[Records from a data source]
* * *
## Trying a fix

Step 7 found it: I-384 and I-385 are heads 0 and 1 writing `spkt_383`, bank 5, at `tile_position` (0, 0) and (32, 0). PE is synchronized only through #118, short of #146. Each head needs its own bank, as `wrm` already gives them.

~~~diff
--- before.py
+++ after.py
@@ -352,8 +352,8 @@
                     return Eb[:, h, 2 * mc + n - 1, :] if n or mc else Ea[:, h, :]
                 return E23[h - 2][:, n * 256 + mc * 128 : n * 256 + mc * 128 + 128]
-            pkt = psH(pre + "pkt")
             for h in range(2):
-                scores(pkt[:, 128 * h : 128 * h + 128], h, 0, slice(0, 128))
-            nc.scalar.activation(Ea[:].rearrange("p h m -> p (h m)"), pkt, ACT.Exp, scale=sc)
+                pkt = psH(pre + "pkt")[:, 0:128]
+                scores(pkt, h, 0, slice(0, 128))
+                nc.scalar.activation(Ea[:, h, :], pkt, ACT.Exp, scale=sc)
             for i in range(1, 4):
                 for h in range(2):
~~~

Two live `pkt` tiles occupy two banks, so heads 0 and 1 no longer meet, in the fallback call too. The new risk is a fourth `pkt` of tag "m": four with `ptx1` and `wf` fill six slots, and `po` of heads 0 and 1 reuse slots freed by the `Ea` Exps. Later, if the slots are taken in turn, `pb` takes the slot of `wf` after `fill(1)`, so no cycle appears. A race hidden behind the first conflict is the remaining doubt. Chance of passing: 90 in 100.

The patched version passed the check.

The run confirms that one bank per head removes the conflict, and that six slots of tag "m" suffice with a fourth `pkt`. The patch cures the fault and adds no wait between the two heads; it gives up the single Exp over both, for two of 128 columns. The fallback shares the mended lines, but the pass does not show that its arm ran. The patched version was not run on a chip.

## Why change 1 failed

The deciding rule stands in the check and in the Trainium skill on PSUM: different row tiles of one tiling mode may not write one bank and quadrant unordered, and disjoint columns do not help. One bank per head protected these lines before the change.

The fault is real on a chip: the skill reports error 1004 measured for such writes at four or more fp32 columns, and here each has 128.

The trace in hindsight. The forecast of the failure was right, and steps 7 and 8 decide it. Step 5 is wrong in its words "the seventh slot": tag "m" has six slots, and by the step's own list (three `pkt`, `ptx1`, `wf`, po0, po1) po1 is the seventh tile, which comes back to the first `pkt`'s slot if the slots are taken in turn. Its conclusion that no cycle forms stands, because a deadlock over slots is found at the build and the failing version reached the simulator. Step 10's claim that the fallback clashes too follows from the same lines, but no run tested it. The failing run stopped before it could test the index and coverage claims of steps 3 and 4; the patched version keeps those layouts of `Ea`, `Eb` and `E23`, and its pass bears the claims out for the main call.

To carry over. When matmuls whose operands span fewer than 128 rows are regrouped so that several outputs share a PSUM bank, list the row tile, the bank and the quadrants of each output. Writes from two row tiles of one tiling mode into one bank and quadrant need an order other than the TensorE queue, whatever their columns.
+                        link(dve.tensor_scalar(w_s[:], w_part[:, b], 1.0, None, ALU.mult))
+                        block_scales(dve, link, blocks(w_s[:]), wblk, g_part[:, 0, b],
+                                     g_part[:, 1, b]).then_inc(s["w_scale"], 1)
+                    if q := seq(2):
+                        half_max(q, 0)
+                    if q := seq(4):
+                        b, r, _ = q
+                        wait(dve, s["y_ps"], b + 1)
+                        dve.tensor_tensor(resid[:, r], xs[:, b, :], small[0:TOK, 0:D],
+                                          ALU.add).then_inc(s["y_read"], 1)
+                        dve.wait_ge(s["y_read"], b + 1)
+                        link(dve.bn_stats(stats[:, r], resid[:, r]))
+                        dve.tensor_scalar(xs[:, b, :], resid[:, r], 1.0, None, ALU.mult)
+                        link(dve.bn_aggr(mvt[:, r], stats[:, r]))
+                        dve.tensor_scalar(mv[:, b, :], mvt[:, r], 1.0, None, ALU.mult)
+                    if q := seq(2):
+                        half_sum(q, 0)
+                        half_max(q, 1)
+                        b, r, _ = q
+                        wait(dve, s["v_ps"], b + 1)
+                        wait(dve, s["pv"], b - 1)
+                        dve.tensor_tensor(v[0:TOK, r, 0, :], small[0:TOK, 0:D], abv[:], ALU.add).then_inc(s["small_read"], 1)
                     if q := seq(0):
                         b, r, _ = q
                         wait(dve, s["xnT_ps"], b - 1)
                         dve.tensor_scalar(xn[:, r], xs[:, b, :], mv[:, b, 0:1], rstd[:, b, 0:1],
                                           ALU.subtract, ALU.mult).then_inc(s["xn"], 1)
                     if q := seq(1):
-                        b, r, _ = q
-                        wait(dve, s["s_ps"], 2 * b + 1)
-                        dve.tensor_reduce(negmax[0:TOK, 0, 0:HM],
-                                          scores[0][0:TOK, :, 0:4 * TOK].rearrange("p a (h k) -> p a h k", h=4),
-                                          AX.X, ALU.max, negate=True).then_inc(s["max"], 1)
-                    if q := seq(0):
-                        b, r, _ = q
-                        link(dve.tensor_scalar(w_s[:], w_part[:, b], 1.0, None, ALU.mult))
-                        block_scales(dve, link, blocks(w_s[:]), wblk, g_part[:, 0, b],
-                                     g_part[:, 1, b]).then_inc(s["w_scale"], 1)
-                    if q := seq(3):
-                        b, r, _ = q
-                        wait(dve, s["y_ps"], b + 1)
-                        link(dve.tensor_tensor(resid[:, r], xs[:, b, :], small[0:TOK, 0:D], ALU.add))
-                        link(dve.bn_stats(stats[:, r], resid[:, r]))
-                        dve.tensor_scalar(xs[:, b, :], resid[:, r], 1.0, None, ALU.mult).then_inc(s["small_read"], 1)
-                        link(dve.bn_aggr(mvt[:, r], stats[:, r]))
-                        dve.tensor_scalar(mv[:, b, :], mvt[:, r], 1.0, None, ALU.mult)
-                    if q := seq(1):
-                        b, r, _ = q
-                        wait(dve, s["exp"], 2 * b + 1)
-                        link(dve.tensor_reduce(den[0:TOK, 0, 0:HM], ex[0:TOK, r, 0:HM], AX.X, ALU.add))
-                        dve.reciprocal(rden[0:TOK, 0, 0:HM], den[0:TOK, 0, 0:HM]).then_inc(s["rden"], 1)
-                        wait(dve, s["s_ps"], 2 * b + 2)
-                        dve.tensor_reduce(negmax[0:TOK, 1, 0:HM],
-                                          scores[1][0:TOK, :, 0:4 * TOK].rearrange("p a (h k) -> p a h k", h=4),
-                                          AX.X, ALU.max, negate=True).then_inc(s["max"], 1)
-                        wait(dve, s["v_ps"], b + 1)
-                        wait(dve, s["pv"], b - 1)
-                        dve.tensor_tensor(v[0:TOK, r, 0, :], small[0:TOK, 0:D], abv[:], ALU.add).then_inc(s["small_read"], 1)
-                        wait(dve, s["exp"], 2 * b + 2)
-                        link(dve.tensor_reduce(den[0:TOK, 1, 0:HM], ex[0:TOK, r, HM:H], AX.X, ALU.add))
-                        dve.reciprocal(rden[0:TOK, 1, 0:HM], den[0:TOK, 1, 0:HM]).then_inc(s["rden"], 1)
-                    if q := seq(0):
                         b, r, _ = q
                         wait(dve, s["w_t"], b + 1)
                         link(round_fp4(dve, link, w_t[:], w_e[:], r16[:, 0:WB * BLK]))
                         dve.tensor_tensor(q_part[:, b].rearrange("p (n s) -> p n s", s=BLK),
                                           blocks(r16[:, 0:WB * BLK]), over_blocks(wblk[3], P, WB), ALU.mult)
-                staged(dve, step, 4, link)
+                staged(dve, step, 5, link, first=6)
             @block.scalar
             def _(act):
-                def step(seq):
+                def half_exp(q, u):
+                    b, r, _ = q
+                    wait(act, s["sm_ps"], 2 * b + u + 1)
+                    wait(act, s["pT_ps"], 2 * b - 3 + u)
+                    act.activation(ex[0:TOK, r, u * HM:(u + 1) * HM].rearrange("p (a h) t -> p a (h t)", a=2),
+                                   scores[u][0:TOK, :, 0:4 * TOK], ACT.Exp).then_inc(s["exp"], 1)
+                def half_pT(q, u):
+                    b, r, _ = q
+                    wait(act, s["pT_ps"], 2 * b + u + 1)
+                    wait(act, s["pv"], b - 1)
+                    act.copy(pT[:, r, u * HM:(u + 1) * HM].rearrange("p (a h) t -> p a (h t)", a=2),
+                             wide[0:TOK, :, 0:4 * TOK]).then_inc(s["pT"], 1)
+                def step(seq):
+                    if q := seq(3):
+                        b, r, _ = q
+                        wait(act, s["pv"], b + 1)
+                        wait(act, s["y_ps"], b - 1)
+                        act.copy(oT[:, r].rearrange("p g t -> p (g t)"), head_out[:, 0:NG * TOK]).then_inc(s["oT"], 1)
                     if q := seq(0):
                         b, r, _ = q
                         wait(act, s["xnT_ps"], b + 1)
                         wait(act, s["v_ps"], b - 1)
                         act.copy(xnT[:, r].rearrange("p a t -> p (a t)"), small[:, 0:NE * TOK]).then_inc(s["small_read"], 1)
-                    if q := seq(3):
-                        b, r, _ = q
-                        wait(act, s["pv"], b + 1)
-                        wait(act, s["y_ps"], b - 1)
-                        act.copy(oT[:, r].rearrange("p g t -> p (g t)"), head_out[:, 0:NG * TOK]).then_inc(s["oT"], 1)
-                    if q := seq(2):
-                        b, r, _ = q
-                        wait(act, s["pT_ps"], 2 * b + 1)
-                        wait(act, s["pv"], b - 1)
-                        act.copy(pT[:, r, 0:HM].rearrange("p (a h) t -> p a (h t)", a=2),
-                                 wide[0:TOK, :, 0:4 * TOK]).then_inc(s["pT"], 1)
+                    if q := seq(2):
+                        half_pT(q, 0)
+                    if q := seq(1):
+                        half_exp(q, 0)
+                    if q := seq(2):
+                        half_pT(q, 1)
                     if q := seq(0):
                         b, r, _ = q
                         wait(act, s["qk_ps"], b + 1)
* * *
▸ Work item
The reply should hold only the lines from the top of the records through the line that has "-352,8 +352,8 @@", each one exact.

▸ Response
## Trying a fix

Step 7 found it: I-384 and I-385 are heads 0 and 1 writing `spkt_383`, bank 5, at `tile_position` (0, 0) and (32, 0). PE is synchronized only through #118, short of #146. Each head needs its own bank, as `wrm` already gives them.

~~~diff
--- before.py
+++ after.py
@@ -352,8 +352,8 @@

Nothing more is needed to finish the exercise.